Y obedecemos, vivimos, olvidamos, hasta la noche en que nuestro sueño se rompe con el grito de un cuerno que nos llama urgente. Son los viejos. Seguimos el sonido hasta un claro cercano. Ahí están: El herrero arrodillado, los ojos ahogados. La ramita, a su lado, con la mirada perdida en las estrellas. Detrás de ellos, no entendemos lo que vemos. Conocemos parte del esqueleto: eso es madera, eso es cuerda, eso es vidrio, eso es piel de cabra robada de nuestras tiendas. El resto, adivinamos de dónde viene por el olor ligeramente quemado, ligeramente metálico: son los pedazos de cielo que caen con las lluvias malas. Las formas y funciones que les ha dado son absurdas, imposibles: cosas que ruedan rápido o lento, cosas que se mueven, que silban, que cantan, que cuentan, que muestran pasados y futuros, que florecen maravillas; cosas que giran tan rápido que producen pequeños rayos sin tormenta ni lluvia. Bajamos los ojos, asustados. La memoria colectiva nos patea, gimiendo primero y luego gritando palabras prohibidas: “¡máquina! ¡MÁQUINA!”.
Sabemos, pero debemos olvidar. Sabemos que las máquinas prometen, seducen; sabemos que tienen un propósito. El susurro de sus engranajes nos tienta a abrir los ojos, desentrañar funciones, laberintos; saboreamos de nuevo en los labios el dulce placer de la automatización. Aterrados, presionamos los párpados hasta que la oscuridad se convierte en un sol blanco que estalla.
El más sabio de nuestros viejos da dos palmadas y el herrero se levanta. Hacha en mano, parte de tajo la espina del monstruo. La ramita grita como si el golpe la hubiera partido a ella, como si pecado y pecadora estuvieran unidos por el ombligo. “¿Por qué?” pregunta, todas las estrellas apagándosele en los ojos. El herrero no la mira, la avienta de un manotazo cuando trata de impedir que el hacha suba. Con un grito y otro golpe, amputa las extremidades del engendro; otro y cercena sus centenares de ojos, sus venas zumbantes de electricidad infecta que intenta mordernos, despertando las fiebres del destruir y crear. No sabemos si tarda un minuto o días, oímos los golpes hasta que el crimen de su semilla queda deshecho en el suelo árido.
Pero los viejos no perdonan fácilmente. Sólo el fuego purifica.
Nos obligan a mirar, porque lo sagrado no existe, pero sí el pecado.

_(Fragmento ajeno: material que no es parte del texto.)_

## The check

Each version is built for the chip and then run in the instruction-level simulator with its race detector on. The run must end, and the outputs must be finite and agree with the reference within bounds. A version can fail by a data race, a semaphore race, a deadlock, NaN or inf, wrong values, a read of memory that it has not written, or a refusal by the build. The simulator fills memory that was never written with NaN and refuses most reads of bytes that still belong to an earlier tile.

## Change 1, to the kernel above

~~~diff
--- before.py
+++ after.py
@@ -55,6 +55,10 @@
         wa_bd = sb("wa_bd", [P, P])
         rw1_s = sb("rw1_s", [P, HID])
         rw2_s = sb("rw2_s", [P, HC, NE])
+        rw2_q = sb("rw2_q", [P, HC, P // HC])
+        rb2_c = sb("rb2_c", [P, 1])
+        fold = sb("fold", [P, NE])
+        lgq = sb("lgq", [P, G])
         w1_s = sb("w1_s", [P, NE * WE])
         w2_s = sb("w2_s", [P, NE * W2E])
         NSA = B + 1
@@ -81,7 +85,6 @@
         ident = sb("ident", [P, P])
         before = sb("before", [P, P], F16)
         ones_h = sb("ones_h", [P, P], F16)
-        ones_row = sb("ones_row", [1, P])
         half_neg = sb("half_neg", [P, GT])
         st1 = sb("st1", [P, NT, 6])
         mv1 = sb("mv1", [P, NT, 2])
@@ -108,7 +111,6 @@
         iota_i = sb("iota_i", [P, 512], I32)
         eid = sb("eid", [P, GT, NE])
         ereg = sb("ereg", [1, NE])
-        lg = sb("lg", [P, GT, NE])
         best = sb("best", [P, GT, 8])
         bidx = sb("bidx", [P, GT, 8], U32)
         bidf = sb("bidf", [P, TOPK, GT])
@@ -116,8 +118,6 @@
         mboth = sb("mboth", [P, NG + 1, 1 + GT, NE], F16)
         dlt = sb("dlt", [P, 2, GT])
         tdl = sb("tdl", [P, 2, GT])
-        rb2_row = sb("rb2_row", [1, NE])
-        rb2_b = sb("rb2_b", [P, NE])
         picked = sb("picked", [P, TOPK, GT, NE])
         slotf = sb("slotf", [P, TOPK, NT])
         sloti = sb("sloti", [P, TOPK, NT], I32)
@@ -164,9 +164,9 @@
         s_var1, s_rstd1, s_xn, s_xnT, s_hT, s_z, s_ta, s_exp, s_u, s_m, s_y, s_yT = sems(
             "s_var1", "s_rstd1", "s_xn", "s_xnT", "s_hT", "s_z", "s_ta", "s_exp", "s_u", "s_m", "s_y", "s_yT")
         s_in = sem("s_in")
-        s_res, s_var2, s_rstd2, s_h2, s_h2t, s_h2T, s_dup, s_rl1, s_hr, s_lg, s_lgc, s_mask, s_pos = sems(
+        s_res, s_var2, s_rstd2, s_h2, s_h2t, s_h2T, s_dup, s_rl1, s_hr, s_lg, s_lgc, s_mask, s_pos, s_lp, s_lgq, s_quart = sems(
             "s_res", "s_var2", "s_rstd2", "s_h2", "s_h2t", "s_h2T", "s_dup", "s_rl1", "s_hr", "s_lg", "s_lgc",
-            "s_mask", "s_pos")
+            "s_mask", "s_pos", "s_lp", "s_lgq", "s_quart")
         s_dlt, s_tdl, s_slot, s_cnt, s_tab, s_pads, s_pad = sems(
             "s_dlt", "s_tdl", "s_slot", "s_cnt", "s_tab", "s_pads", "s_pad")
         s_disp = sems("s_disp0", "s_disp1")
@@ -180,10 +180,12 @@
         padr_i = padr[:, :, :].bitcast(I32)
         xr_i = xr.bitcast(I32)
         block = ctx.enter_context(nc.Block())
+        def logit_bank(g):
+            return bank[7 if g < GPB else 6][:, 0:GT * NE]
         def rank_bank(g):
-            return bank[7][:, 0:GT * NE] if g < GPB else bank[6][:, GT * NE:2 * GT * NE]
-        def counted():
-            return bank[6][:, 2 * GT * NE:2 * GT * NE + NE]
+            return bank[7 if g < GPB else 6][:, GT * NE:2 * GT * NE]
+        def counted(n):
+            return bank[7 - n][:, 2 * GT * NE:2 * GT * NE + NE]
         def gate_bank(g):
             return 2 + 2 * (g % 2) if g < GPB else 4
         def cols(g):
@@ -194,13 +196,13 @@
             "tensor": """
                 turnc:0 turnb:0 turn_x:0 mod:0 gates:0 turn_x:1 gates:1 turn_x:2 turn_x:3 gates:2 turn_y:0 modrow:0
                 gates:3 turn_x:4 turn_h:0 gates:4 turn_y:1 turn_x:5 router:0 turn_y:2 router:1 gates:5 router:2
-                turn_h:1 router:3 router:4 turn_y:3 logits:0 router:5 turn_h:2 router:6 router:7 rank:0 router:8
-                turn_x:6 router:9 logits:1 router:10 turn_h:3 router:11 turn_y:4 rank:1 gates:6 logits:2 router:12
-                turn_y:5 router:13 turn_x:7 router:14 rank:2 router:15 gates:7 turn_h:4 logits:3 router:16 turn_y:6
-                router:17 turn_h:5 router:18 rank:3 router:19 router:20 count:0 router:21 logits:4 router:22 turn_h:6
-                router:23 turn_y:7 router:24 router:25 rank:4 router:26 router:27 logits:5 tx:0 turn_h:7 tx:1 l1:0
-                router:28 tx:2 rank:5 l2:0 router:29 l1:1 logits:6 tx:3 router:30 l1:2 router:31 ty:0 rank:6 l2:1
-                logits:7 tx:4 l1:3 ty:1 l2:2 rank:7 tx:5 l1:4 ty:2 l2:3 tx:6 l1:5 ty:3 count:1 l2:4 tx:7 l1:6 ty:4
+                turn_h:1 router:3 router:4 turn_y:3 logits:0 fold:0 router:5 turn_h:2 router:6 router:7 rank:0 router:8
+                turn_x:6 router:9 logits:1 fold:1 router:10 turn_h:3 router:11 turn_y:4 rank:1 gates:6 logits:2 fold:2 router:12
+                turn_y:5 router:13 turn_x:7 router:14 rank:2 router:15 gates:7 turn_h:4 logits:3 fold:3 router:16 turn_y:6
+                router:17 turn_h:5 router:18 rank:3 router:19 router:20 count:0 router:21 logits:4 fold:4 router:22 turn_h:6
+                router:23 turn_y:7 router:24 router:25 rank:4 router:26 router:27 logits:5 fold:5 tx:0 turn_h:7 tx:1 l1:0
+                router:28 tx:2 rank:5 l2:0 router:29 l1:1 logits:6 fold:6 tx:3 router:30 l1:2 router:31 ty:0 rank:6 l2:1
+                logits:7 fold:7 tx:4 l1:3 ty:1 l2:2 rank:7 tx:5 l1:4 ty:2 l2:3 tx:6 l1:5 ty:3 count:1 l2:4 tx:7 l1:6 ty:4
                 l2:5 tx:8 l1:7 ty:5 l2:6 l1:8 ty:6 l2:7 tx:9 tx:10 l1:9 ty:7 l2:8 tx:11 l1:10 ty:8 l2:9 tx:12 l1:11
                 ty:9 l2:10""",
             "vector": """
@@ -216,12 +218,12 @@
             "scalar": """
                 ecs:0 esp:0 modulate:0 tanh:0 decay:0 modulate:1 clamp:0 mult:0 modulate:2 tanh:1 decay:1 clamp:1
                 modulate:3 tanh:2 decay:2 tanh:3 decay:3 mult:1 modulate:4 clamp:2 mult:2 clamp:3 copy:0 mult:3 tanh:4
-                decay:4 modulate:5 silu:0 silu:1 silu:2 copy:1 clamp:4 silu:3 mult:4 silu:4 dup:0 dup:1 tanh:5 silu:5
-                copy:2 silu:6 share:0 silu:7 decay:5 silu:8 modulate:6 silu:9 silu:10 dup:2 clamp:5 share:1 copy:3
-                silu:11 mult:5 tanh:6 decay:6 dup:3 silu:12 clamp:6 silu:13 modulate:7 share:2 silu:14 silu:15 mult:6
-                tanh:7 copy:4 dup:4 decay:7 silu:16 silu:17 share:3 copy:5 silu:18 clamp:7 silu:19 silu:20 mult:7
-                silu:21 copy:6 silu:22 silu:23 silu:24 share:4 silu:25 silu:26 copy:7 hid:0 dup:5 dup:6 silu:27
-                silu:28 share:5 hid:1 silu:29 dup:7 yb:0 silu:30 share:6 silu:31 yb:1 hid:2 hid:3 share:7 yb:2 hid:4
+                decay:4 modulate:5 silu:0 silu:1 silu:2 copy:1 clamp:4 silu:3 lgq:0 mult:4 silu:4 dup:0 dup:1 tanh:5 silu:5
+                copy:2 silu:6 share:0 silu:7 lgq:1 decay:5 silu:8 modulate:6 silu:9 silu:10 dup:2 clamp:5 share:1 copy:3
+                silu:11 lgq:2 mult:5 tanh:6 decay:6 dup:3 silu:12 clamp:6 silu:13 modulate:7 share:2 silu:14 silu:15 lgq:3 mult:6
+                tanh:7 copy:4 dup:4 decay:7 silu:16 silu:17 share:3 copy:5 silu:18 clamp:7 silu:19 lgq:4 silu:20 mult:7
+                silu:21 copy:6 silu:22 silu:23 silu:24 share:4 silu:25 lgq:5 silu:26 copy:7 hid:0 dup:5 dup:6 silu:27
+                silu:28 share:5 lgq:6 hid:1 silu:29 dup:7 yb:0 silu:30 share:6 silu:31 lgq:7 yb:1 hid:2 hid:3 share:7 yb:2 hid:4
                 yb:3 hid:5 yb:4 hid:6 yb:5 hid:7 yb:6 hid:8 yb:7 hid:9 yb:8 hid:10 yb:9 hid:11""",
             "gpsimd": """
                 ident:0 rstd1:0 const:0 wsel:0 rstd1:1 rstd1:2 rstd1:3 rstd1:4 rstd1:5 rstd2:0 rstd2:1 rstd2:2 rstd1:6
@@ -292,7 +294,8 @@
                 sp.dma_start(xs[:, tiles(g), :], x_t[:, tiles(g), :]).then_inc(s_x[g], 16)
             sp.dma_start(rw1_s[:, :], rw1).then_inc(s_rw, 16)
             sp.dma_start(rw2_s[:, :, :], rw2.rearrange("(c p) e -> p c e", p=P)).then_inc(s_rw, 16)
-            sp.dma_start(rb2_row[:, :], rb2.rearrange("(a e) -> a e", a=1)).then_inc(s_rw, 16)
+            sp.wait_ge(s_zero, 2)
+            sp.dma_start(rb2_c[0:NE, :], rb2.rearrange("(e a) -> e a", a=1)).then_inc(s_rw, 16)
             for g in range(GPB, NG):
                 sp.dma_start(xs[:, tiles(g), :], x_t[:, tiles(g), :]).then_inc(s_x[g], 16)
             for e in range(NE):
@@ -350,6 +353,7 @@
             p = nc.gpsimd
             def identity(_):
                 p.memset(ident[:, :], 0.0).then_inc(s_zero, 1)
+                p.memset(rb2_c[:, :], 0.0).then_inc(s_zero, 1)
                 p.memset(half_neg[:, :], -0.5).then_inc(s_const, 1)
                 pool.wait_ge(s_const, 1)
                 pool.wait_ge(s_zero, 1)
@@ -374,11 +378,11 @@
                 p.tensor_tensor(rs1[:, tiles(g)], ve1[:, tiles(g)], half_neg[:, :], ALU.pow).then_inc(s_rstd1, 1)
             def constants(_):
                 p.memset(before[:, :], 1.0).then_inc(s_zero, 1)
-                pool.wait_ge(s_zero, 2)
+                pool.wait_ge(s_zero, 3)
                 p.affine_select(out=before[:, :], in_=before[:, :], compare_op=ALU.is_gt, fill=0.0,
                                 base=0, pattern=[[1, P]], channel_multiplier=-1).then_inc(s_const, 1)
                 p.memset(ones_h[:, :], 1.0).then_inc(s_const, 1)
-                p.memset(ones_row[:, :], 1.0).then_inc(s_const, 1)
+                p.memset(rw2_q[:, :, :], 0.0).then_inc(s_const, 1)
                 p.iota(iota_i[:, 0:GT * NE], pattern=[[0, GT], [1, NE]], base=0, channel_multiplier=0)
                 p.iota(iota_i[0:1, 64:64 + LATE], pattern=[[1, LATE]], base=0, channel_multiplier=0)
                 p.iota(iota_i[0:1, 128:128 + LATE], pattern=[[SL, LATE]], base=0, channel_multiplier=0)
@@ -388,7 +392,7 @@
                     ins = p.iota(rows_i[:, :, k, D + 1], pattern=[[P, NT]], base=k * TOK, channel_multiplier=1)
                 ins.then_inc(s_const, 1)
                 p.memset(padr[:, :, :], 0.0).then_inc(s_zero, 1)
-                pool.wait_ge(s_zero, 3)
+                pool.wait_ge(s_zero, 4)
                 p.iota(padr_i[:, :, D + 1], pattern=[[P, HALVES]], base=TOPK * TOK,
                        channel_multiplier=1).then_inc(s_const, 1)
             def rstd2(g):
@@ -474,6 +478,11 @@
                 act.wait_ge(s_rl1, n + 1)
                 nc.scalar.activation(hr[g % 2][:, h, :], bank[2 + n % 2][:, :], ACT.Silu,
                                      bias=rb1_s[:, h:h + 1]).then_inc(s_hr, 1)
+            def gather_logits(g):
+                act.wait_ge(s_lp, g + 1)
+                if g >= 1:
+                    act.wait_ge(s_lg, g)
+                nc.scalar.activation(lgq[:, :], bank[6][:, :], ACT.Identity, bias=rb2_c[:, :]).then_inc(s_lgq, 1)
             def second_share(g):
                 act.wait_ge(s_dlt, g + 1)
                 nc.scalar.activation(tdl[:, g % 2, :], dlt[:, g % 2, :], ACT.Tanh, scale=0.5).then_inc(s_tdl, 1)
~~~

Primero va la mano del herrero, entregada al fuego de la forja. Es diestro, así que metemos su mano zurda. Mientras yace como muerto y la ramita llora sobre su pecho, las ancianas levantan la hoguera de purificación, los viejos la encienden. El herrero grita, suplica, muerde como un animal que huele la muerte; para contener su furia hace falta todo el peso de nuestros cuerpos, de nuestros miedos. Alguien (cerramos los ojos para no saber) arrastra a la niña que no lucha, que no grita mientras las llamas le comen los tobillos. Amarrarla parece insensato, irreal en algo que por ahora sólo parece un sueño maligno, algo que contaremos no ante una hoguera, sino al calor de una fogata para asustar a los niños traviesos. Así que dejamos que Lila arda así, como por gusto, parada en el centro de la pira con los ojos fijos en el cielo. Las viejas alimentan el fuego; cuando sube la llamarada la niña abre la boca y canta o grita o se rompe, no sabemos: el sonido imposiblemente agudo nos hace sangrar la nariz, vibramos entre el ruido y el olor de la carne quemada. Cerramos los ojos, el mundo es negro. Los abrimos y, ¡Oh, dioses! Todo está lleno de estrellas.
Cuando despertamos, despunta la mañana.El pasto huele a sangre lavada. Nos retiramos con las cabezas bajas, marcadas con cruces de ceniza;tenemos una ramita clavada en el pecho y nos duele respirar. Por la noche vendrán las lluvias malas: trozos de metal tan pequeños que se nos meten en los ojos como esquirlas de espejo, tan grandes que aplastan a nuestras cabras. Lloramos a nuestros muertos, lloramos el hambre que vendrá, pero aceptamos en silencio lo que nos sabe a castigo. Los viejos gritan y escupen mientras doblamos nuestras tiendas para marcharnos a los mares violentos de Este. No nos queda más que entrar a ese caldo primordial que promete, sino la vida, algo más que la muerte; sino el perdón, al menos el olvido. Ahí acaba nuestra historia.
Pero la historia de Lila sigue.
***
II
De cómo Lila rompió dos veces el corazón de su padre (y una vez el orden espacio temporal)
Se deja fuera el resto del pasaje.